The purpose of the study to compare Propofol-MCT/LCT with LCT in terms of their efficacy and safety during total intravenous anaesthesia

Study Overview

Status

Completed

Conditions

Intervention / Treatment

Detailed Description

Propofol (chemical substance 2, 6-Diisopropylphenol) is a short-acting intravenous general anaesthetic which is used for induction and maintenance of a general anaesthesia, for long-term sedation of ventilated intensive care patients or for short-term sedation in diagnostic and surgical procedures. As an active substance propofol produces good and readily controlled anaesthesia with smooth and problem-free recovery both in adult patients and in children over 1 month of age. One potential advantage of this formulation is that the MCT/LCT-emulsion reduces pain on injection, a frequently reported adverse reaction with LCT-emulsions of propofol.

Study Type

Interventional

Enrollment (Anticipated)

220

Phase

  • Phase 3

Contacts and Locations

This section provides the contact details for those conducting the study, and information on where this study is being conducted.

Study Locations

  • China
      • Beijing, China
        • Pekin Union Medical College Hospital
      • Shanghai, China
        • Zhongshan Hospital affiliated to Fudan University
      • Shanghai, China
        • Renji Hospital Affiliated to Shanghai Jiaotong University

Participation Criteria

Researchers look for people who fit a certain description, called eligibility criteria. Some examples of these criteria are a person's general health condition or prior treatments.

Eligibility Criteria

Ages Eligible for Study

18 years to 65 years (ADULT, OLDER_ADULT)

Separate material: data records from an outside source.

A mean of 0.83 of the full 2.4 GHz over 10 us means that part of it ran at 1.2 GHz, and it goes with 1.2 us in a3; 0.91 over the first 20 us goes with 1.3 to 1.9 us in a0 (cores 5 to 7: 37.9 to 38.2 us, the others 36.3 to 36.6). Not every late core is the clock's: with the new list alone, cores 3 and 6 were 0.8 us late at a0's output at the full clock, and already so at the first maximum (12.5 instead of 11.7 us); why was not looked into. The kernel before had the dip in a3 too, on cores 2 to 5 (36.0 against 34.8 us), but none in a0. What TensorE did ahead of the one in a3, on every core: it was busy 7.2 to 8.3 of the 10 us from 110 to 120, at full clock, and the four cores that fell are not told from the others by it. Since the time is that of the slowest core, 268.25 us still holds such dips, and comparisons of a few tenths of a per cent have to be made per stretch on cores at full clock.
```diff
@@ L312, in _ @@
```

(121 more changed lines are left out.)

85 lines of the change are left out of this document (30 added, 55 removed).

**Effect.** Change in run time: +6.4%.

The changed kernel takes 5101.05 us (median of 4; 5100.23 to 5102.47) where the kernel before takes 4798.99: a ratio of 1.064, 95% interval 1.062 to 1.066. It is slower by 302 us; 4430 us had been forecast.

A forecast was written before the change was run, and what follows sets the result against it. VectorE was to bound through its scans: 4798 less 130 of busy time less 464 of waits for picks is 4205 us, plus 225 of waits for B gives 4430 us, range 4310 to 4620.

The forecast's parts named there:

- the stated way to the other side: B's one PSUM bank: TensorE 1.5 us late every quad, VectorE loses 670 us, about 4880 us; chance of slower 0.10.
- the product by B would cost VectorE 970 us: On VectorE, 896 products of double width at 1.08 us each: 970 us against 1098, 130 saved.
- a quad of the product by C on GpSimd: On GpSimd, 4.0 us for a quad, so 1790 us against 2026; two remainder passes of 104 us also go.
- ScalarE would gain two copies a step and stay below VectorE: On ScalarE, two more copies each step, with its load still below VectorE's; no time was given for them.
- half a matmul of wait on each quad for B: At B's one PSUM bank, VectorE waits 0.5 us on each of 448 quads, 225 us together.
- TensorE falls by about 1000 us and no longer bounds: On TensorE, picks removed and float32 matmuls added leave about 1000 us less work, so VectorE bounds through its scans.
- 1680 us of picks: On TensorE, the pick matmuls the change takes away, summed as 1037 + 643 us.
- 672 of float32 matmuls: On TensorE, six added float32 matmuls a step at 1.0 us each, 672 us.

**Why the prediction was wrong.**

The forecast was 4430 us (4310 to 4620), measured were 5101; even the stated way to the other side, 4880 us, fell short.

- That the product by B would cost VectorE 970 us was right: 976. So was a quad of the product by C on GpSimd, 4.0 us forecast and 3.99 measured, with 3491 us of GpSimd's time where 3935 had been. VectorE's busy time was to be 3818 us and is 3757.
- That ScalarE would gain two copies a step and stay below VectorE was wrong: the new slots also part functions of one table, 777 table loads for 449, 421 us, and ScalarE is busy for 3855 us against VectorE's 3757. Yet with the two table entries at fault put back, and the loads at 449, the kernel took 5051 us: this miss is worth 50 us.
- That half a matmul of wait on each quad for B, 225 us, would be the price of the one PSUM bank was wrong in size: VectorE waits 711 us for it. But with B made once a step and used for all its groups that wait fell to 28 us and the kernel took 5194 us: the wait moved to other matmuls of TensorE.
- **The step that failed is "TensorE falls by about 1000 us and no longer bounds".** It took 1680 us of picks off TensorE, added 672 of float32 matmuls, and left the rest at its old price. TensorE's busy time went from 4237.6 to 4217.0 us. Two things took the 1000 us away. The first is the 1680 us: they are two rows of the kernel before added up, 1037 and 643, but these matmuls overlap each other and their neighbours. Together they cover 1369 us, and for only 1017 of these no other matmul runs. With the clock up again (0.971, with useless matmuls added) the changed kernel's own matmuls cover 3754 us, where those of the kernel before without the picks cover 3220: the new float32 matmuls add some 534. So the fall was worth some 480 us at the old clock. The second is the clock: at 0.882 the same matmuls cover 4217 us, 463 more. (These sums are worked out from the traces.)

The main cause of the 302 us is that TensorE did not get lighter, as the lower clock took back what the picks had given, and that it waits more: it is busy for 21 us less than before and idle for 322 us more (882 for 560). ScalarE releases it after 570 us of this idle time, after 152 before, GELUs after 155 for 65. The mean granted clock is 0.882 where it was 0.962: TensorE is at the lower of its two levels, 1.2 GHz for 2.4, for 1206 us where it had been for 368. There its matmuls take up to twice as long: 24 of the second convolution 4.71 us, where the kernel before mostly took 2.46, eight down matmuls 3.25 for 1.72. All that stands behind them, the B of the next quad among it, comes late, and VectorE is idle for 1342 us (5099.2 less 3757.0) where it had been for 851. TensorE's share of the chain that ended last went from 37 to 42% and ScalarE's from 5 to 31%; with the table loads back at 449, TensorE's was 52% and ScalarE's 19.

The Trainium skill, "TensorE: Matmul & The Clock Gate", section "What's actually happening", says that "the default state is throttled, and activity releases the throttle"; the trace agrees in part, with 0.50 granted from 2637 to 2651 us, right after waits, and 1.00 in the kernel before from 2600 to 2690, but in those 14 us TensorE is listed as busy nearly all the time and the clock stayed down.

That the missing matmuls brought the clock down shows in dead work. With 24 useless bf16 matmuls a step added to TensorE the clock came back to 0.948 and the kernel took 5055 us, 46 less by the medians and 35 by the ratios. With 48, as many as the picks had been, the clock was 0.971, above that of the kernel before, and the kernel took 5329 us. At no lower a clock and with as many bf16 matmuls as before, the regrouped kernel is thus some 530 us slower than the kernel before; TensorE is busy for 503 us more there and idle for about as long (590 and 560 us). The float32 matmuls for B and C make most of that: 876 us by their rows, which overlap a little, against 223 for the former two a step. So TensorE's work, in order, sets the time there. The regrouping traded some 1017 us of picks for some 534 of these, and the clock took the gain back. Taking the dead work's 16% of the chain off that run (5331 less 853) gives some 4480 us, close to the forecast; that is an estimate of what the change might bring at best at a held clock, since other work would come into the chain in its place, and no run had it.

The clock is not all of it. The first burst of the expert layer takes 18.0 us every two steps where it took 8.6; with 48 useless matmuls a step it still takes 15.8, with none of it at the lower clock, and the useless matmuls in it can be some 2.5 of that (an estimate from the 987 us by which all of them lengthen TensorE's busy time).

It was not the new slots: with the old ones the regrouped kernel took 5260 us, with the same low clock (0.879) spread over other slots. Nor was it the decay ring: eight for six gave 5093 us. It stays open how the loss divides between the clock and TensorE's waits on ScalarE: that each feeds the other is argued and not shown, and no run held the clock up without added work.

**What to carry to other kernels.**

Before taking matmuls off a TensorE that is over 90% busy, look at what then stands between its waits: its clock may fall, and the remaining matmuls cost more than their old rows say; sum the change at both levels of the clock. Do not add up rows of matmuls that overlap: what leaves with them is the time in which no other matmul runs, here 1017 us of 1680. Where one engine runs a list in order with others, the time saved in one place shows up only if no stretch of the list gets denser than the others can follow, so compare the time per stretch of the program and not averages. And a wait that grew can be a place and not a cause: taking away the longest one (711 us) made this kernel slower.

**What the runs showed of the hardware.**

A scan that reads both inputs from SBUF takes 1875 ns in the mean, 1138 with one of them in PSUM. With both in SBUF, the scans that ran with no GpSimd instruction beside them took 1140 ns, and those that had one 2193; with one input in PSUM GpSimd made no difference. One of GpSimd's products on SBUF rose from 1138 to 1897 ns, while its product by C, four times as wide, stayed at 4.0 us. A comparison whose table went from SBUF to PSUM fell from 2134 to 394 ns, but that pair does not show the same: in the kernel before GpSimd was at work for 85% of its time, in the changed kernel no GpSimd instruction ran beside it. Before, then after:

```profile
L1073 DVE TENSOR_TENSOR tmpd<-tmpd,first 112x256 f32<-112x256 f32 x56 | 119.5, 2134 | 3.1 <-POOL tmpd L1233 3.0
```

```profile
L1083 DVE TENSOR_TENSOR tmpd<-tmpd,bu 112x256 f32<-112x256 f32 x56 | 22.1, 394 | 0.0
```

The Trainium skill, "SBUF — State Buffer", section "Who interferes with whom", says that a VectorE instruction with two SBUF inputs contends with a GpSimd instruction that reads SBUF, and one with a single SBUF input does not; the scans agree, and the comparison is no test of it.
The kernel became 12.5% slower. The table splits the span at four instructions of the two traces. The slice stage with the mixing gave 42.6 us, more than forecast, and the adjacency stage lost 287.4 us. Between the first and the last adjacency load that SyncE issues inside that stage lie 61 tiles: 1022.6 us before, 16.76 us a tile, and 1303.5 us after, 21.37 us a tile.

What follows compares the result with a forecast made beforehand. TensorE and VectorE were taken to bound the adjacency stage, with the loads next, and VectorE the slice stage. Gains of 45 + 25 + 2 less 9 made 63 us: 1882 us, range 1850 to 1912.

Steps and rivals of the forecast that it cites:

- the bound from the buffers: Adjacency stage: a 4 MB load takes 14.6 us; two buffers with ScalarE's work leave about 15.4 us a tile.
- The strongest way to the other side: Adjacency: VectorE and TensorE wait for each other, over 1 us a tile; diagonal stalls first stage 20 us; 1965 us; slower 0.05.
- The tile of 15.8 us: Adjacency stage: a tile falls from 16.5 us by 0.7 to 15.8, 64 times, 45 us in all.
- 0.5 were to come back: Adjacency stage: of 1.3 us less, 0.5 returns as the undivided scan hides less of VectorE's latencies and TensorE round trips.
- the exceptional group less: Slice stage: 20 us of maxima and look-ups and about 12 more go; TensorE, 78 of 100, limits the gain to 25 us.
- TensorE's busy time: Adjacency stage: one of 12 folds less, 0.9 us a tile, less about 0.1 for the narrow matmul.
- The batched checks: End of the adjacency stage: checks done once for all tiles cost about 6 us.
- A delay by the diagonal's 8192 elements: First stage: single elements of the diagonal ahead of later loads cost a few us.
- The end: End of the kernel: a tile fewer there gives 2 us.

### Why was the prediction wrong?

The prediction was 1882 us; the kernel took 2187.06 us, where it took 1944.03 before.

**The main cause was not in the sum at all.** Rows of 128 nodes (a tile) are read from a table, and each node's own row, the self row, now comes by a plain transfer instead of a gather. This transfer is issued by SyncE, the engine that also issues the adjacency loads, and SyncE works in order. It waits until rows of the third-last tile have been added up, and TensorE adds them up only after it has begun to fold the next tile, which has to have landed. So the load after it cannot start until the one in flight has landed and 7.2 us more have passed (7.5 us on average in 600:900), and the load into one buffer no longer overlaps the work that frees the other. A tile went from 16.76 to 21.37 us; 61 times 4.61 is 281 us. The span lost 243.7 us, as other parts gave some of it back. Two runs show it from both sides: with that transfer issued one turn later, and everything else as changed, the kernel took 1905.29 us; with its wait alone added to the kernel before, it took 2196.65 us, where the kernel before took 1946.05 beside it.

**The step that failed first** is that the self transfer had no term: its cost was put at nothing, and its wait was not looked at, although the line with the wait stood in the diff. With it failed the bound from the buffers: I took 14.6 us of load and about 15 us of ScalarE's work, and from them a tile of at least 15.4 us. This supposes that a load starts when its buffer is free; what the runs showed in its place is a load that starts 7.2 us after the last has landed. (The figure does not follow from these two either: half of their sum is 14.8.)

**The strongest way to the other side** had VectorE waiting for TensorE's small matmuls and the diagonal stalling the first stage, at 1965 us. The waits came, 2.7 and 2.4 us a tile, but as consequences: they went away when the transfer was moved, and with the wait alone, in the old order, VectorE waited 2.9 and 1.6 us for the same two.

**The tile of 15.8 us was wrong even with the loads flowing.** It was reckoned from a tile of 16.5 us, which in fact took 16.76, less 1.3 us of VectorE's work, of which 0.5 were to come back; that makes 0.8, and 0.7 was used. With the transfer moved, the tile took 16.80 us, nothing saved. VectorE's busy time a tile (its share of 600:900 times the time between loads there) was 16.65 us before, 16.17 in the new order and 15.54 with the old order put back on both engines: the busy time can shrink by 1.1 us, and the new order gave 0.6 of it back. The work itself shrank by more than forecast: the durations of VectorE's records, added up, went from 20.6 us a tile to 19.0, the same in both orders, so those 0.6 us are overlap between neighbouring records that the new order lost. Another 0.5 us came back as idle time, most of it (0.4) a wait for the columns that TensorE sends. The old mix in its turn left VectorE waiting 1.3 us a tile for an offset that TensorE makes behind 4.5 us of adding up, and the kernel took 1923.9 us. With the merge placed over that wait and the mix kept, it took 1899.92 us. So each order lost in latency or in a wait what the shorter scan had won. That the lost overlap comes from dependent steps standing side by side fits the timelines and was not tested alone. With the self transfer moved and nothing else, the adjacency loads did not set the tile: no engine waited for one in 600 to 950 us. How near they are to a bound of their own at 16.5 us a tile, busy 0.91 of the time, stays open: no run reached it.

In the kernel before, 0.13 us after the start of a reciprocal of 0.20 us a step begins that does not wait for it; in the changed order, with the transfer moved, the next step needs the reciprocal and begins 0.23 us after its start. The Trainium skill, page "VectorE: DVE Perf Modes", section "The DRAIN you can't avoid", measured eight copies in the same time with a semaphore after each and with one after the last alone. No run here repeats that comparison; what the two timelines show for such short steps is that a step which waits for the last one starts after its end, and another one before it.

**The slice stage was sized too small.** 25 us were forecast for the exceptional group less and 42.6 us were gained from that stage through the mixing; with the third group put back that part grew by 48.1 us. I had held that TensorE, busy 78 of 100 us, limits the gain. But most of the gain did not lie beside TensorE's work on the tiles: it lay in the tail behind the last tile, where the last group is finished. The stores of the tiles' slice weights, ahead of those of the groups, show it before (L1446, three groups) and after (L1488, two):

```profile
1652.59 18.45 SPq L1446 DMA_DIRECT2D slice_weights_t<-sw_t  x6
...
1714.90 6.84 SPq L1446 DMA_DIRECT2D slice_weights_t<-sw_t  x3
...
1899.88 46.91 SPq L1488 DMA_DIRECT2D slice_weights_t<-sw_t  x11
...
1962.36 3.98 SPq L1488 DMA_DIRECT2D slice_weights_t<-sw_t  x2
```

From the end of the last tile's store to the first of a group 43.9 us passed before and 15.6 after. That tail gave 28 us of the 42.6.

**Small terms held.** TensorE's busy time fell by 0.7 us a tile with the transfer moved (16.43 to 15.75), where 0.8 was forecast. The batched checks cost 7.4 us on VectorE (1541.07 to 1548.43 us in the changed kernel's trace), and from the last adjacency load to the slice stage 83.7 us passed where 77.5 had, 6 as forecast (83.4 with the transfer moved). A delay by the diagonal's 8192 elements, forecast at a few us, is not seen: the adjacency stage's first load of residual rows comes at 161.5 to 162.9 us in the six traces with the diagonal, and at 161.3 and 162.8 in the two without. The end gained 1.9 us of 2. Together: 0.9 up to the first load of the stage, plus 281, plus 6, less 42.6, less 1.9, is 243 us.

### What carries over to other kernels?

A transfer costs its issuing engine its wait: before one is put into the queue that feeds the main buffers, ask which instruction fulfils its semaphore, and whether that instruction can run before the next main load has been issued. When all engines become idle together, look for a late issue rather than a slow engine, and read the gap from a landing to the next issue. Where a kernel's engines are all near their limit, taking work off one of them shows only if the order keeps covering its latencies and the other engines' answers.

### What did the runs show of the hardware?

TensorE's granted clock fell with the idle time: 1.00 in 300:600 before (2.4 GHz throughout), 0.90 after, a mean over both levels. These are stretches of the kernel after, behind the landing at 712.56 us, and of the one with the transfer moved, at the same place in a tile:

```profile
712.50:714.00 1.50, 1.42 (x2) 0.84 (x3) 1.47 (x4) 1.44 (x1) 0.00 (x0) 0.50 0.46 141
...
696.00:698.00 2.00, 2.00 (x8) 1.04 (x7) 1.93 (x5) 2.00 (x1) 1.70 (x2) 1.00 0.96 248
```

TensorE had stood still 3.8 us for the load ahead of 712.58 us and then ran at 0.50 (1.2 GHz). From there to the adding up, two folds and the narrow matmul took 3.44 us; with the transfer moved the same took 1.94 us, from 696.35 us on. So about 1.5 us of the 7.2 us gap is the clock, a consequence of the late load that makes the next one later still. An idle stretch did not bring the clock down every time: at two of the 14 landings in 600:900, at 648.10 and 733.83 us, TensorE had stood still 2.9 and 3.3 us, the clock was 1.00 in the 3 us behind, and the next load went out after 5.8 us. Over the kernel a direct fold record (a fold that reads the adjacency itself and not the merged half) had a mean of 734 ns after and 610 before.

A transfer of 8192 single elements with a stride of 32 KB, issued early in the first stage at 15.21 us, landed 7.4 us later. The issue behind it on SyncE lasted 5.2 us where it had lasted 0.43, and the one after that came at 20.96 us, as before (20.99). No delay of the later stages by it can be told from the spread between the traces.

Accepts Healthy Volunteers

No

Genders Eligible for Study

All

Description

Inclusion Criteria:

  • Female and male adult patients, and at least 18 and maximal 65 years of age;
  • ASA-classification I to II;
  • Undergoing an elective surgery, the anaesthesia is expected to last at least 1 hour and no more than 3 hours;
  • Will be under total intravenous anaesthesia;
  • Willing to give their signed informed consent.

Study Plan

This section provides details of the study plan, including how the study is designed and what the study is measuring.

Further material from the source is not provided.